WHAT YOU NEED TO DO:
Below are lines of data; restate word for word those running from the line containing "TensorE was taken" to the line containing "- Plus 2.5 us", inclusive, and no others.

EXERCISE DATA:
——

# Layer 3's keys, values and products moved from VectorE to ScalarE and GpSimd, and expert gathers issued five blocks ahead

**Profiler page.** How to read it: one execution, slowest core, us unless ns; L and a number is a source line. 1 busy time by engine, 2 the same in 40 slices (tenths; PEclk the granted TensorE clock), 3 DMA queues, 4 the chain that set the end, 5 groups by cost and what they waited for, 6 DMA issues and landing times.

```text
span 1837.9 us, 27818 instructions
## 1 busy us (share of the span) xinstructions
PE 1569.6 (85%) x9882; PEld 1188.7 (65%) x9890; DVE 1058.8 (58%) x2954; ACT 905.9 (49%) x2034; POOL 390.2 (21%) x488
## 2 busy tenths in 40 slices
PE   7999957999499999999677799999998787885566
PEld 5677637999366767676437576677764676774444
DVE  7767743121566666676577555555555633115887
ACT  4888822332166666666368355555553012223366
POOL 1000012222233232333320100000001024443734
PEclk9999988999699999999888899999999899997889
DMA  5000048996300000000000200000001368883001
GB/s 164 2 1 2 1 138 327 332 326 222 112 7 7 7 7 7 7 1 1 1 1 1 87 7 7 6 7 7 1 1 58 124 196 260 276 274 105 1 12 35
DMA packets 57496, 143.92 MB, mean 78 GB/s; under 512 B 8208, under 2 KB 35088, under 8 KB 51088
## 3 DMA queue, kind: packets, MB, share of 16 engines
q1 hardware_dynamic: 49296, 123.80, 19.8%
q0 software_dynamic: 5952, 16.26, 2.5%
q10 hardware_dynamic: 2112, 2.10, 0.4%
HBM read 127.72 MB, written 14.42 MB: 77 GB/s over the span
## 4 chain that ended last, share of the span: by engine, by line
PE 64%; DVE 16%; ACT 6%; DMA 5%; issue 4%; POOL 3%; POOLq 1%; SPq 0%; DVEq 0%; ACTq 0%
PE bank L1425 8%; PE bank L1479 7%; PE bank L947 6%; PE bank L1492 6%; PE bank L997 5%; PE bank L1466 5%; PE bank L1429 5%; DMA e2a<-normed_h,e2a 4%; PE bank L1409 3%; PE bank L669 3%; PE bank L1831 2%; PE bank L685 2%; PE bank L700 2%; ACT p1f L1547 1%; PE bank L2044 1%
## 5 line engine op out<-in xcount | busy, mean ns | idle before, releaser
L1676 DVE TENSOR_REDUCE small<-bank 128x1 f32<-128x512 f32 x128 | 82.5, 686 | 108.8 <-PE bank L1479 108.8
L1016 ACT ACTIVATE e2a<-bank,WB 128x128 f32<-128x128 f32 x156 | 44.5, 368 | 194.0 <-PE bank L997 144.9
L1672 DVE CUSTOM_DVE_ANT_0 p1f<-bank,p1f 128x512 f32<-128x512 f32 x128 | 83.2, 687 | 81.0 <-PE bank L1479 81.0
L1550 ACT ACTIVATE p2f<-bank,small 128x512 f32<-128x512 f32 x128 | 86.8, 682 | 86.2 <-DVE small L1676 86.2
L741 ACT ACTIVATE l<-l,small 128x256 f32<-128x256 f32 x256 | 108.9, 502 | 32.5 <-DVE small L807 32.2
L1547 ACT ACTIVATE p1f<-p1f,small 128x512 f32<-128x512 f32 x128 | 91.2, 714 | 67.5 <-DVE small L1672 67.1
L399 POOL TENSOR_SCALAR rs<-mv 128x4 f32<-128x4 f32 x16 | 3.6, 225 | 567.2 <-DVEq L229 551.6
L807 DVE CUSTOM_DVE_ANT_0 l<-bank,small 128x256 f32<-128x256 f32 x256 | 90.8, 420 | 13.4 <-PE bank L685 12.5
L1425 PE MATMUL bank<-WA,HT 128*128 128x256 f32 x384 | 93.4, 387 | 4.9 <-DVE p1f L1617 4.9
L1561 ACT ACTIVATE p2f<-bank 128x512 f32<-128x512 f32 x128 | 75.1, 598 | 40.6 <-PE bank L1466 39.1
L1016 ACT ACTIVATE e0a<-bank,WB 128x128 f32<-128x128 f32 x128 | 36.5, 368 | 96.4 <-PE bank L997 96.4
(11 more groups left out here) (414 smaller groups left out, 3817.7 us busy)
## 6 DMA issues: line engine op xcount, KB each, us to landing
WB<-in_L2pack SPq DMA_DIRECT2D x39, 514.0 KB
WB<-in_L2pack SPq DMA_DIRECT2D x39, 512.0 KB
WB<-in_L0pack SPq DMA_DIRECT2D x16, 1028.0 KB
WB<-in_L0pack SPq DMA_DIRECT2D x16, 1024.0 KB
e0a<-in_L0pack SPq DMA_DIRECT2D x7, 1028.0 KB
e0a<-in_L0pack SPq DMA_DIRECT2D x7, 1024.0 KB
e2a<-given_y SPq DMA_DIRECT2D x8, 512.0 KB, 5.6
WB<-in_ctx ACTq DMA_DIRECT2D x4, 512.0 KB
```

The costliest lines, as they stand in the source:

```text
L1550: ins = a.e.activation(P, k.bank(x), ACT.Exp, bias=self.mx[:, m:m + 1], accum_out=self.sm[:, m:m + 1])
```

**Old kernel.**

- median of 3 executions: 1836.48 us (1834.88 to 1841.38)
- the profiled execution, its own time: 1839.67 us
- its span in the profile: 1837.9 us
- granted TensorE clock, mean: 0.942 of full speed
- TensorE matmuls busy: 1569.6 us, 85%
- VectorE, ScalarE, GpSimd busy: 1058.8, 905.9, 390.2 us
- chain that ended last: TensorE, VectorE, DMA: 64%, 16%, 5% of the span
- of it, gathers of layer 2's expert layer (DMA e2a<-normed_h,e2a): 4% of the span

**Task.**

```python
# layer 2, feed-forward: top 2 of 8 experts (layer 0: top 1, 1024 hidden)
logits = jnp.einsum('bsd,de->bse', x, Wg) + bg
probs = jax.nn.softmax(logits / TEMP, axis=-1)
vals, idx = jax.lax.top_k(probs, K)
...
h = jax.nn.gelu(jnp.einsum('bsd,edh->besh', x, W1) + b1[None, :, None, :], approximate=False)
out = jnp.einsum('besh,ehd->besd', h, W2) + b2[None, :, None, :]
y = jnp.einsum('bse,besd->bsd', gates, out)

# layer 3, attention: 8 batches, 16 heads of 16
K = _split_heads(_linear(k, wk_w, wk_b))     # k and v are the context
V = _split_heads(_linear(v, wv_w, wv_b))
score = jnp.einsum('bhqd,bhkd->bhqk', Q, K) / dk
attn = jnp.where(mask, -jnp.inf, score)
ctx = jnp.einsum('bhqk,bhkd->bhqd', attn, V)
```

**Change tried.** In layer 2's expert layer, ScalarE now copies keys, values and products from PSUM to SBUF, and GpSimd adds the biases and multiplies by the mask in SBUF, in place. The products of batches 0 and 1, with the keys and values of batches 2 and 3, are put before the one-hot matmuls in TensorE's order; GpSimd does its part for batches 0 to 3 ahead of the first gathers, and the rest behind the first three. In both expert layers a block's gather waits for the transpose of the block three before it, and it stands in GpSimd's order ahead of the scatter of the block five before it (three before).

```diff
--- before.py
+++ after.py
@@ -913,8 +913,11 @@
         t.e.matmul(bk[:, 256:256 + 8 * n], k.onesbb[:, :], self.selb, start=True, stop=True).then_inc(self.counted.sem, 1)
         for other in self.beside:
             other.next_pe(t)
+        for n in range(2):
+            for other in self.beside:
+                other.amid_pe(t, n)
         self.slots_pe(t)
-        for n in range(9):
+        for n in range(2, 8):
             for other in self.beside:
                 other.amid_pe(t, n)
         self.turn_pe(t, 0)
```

——

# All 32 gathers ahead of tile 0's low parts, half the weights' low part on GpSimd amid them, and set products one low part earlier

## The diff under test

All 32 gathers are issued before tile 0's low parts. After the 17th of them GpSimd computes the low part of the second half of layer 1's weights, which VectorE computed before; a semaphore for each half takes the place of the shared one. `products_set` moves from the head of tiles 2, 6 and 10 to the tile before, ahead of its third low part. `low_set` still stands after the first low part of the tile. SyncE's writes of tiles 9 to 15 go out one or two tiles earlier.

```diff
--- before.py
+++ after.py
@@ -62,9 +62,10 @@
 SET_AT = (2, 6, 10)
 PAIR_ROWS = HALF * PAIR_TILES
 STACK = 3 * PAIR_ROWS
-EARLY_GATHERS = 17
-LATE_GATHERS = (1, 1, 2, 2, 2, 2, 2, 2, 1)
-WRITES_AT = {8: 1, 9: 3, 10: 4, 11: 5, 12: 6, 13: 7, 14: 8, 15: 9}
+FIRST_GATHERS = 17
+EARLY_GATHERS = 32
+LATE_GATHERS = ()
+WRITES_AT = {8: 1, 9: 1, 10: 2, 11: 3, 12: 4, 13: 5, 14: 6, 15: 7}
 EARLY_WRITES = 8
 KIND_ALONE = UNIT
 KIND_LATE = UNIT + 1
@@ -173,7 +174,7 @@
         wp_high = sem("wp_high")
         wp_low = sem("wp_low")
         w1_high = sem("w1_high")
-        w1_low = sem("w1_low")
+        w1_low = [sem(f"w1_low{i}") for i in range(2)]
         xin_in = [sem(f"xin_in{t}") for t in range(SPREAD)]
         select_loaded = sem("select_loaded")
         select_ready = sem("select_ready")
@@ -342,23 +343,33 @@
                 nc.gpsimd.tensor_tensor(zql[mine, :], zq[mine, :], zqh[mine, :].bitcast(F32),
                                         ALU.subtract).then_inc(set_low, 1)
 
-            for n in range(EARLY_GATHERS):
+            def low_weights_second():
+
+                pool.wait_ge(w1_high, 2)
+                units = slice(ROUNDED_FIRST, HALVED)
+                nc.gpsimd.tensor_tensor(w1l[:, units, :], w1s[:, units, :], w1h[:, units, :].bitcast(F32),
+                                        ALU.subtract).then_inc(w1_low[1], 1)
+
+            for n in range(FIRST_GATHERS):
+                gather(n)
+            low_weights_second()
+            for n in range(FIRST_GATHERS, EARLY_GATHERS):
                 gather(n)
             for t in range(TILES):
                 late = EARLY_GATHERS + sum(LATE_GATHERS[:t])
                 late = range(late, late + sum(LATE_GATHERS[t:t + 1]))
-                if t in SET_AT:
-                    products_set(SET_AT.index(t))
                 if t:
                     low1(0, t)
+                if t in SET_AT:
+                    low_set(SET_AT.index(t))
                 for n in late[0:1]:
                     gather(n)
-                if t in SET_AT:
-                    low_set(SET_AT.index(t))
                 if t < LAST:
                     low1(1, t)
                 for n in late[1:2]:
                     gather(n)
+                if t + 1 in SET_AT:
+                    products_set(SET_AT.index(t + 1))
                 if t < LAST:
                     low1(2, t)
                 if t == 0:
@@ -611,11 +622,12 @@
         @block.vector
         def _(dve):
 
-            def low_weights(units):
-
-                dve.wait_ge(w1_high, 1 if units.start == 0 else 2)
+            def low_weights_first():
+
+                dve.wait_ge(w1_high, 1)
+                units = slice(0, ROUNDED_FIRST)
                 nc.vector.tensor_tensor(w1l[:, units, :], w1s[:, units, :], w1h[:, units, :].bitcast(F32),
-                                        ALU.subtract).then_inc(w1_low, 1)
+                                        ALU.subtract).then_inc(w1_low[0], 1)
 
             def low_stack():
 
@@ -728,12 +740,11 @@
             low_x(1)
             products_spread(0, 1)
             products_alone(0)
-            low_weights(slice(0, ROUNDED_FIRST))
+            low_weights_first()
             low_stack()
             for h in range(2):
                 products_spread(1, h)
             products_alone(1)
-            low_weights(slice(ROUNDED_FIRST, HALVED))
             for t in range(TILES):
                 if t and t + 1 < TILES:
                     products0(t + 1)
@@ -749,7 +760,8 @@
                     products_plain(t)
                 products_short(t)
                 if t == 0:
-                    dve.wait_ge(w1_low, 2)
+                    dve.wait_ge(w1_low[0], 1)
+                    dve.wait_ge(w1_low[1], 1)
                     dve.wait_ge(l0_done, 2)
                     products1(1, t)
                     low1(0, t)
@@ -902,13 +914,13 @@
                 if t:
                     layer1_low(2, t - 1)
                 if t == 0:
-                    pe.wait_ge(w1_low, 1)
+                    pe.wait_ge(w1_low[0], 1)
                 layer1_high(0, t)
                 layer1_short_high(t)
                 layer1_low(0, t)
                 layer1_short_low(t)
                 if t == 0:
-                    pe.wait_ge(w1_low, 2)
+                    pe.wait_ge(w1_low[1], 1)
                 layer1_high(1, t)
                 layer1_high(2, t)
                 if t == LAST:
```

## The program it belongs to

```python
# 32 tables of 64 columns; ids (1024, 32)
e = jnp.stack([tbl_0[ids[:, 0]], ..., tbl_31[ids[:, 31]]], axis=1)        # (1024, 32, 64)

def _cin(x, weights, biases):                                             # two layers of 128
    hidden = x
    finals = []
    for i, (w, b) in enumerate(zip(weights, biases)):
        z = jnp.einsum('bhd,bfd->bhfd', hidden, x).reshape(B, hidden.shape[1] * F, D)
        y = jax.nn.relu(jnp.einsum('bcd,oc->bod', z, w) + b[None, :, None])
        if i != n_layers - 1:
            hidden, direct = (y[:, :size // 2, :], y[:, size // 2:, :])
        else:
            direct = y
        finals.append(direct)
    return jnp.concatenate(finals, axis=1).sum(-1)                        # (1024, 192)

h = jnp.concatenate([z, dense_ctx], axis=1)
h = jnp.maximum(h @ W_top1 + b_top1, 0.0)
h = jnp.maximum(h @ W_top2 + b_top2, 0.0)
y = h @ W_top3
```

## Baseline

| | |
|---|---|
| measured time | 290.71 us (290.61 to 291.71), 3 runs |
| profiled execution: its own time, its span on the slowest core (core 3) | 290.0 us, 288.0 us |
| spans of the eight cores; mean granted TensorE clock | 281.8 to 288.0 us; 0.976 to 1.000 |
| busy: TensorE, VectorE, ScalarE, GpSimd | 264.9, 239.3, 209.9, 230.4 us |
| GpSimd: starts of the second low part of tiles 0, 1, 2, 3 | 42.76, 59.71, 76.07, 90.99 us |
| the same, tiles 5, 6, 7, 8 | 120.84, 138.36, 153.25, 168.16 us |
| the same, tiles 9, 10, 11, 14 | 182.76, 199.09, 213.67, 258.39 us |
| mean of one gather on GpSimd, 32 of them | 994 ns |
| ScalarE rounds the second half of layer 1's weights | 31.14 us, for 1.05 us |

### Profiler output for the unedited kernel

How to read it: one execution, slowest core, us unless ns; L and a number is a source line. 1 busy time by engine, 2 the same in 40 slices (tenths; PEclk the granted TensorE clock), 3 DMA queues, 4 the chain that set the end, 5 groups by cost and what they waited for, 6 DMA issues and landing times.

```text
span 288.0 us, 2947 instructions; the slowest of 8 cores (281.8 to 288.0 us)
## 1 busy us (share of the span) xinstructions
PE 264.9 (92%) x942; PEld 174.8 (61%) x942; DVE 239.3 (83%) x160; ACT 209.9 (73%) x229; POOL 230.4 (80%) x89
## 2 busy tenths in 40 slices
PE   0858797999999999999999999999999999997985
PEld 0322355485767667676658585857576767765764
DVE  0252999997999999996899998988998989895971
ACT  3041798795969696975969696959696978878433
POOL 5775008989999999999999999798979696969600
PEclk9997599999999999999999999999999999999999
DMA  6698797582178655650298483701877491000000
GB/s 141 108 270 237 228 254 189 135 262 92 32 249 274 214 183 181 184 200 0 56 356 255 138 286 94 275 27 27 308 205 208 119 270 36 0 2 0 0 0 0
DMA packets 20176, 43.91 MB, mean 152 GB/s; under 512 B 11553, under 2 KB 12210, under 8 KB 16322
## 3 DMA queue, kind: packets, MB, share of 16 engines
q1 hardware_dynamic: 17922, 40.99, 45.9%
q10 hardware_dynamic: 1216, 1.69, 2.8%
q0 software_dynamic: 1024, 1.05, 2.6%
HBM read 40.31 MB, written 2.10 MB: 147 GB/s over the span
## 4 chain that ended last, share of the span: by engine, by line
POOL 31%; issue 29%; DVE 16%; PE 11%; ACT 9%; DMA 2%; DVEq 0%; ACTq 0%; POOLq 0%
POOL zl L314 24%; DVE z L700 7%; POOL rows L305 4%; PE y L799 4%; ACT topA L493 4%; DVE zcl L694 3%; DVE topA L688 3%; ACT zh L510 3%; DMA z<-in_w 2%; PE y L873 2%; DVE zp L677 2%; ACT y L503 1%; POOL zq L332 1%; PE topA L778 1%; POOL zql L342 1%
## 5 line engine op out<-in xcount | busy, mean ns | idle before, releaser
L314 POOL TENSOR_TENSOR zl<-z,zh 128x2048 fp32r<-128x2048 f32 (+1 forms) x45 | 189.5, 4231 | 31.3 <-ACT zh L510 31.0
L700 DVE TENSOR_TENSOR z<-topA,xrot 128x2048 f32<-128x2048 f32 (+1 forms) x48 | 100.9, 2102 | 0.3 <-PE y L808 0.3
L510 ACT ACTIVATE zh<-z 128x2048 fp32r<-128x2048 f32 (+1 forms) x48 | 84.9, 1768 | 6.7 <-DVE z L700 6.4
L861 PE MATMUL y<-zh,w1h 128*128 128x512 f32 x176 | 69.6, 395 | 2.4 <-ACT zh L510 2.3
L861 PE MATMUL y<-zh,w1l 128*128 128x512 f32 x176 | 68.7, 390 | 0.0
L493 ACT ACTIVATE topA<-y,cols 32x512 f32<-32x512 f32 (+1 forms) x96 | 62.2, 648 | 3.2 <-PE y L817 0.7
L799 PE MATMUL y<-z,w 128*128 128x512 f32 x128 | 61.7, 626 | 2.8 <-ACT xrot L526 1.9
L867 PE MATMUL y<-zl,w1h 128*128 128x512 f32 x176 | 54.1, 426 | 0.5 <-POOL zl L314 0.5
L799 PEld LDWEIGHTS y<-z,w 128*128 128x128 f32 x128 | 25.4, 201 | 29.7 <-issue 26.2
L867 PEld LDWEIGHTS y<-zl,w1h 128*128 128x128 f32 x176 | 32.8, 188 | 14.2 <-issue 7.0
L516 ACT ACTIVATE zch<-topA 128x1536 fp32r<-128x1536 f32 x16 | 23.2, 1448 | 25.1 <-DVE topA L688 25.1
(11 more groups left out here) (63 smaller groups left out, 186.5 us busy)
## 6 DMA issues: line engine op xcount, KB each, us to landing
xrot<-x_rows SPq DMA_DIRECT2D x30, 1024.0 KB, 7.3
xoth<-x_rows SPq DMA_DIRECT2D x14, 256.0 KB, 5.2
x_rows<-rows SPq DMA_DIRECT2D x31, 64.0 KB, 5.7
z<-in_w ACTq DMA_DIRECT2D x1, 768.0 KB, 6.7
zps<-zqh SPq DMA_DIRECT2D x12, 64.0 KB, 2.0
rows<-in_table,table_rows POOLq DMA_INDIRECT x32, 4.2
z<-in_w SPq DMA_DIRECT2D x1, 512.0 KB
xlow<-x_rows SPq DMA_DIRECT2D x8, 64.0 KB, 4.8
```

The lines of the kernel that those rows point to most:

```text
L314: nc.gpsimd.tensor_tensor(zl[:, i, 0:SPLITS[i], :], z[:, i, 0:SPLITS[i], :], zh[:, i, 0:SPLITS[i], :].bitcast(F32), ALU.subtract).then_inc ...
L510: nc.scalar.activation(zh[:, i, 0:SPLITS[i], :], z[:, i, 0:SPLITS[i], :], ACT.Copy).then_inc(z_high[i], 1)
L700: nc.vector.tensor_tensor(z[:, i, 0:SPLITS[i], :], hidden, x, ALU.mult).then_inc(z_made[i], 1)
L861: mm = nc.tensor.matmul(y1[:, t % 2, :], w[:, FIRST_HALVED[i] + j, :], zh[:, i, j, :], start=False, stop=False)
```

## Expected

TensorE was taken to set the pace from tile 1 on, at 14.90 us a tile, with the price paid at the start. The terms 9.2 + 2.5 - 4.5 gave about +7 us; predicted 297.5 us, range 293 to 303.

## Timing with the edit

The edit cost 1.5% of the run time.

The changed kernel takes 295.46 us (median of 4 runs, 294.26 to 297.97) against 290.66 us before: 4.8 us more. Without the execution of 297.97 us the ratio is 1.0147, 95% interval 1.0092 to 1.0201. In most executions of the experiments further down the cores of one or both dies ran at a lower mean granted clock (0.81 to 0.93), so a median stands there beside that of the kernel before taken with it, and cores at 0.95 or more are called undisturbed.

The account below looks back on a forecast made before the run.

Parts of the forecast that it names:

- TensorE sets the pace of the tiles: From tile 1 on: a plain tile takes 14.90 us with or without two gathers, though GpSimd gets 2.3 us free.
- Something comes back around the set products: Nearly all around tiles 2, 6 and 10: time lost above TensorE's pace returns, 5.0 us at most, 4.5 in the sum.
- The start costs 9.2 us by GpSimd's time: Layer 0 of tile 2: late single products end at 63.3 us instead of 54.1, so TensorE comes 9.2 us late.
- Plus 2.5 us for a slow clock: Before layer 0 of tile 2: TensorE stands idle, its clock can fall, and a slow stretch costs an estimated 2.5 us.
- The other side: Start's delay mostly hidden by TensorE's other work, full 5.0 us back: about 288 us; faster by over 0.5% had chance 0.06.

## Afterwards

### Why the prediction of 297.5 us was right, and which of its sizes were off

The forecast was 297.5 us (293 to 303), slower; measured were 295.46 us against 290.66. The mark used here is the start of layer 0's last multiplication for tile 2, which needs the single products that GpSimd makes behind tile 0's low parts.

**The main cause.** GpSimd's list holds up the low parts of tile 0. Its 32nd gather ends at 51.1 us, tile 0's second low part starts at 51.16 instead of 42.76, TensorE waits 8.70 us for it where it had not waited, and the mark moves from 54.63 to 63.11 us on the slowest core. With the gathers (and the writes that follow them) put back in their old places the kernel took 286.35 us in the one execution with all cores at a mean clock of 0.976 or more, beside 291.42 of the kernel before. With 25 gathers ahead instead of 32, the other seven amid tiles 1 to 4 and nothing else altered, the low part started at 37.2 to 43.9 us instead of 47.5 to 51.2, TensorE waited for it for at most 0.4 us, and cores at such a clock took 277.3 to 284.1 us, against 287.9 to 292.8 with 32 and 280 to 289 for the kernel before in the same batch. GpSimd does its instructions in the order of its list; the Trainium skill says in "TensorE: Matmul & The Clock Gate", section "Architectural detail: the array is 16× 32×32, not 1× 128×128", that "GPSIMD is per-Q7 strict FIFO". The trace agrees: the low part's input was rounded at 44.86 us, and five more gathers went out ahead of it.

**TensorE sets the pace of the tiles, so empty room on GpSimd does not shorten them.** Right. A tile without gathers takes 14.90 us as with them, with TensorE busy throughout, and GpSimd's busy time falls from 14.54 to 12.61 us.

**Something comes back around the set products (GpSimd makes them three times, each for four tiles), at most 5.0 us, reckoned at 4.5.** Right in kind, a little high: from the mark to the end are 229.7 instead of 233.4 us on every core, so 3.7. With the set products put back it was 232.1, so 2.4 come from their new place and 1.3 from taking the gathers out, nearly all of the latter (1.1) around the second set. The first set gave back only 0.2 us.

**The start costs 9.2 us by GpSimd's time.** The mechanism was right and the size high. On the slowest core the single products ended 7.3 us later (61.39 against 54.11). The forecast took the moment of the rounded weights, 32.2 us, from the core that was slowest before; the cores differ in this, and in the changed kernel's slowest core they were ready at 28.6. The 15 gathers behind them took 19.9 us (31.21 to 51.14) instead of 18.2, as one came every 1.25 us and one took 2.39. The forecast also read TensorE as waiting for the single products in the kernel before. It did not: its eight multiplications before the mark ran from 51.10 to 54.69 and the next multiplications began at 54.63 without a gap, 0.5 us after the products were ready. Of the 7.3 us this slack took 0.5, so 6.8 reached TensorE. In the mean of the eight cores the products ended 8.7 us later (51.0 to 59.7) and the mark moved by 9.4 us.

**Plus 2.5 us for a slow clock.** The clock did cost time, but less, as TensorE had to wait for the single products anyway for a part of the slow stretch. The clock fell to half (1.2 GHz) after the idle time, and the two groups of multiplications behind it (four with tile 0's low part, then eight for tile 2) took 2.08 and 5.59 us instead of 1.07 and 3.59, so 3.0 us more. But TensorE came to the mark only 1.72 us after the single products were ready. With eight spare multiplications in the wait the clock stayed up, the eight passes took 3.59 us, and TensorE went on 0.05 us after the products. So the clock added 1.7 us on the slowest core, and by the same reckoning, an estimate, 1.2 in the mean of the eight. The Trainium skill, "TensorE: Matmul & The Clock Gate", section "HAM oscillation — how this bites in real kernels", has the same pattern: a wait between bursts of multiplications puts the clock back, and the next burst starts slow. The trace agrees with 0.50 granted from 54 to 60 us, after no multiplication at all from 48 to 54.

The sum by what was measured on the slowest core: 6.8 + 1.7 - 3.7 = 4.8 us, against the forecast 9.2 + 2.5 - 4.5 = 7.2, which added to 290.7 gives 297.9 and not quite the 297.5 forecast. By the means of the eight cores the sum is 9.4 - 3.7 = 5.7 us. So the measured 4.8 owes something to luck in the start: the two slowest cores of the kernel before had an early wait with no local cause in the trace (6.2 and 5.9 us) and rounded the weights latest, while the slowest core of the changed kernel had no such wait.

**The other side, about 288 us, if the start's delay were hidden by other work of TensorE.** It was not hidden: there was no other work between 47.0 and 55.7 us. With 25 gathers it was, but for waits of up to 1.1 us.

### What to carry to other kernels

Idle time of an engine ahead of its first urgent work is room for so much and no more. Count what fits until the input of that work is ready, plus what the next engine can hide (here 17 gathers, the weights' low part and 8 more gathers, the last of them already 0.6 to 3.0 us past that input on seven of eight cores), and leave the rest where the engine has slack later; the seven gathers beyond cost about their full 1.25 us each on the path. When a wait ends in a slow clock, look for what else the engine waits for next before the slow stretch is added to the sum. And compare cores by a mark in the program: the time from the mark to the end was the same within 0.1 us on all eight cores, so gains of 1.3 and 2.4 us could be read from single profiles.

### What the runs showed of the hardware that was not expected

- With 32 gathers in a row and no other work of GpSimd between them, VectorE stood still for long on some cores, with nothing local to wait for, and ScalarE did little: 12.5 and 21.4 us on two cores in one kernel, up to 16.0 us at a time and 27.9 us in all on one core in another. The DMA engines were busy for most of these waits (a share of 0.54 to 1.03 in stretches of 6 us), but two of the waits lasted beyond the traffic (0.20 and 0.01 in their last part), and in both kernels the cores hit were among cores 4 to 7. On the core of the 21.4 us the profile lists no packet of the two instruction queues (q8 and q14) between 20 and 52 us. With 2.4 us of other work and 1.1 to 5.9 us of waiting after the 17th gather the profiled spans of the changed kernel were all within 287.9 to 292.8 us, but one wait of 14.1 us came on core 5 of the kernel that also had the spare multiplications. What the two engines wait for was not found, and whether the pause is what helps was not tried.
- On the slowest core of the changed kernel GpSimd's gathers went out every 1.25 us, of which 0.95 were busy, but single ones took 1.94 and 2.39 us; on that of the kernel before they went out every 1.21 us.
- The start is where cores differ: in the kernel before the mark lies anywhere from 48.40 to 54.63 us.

——

FINAL ANSWER:
TensorE was taken to set the pace from tile 1 on, at 14.90 us a tile, with the price paid at the start. The terms 9.2 + 2.5 - 4.5 gave about +7 us; predicted 297.5 us, range 293 to 303.

## Timing with the edit

The edit cost 1.5% of the run time.

The changed kernel takes 295.46 us (median of 4 runs, 294.26 to 297.97) against 290.66 us before: 4.8 us more. Without the execution of 297.97 us the ratio is 1.0147, 95% interval 1.0092 to 1.0201. In most executions of the experiments further down the cores of one or both dies ran at a lower mean granted clock (0.81 to 0.93), so a median stands there beside that of the kernel before taken with it, and cores at 0.95 or more are called undisturbed.

The account below looks back on a forecast made before the run.

Parts of the forecast that it names:

- TensorE sets the pace of the tiles: From tile 1 on: a plain tile takes 14.90 us with or without two gathers, though GpSimd gets 2.3 us free.
- Something comes back around the set products: Nearly all around tiles 2, 6 and 10: time lost above TensorE's pace returns, 5.0 us at most, 4.5 in the sum.
- The start costs 9.2 us by GpSimd's time: Layer 0 of tile 2: late single products end at 63.3 us instead of 54.1, so TensorE comes 9.2 us late.
- Plus 2.5 us for a slow clock: Before layer 0 of tile 2: TensorE stands idle, its clock can fall, and a slow stretch costs an estimated 2.5 us.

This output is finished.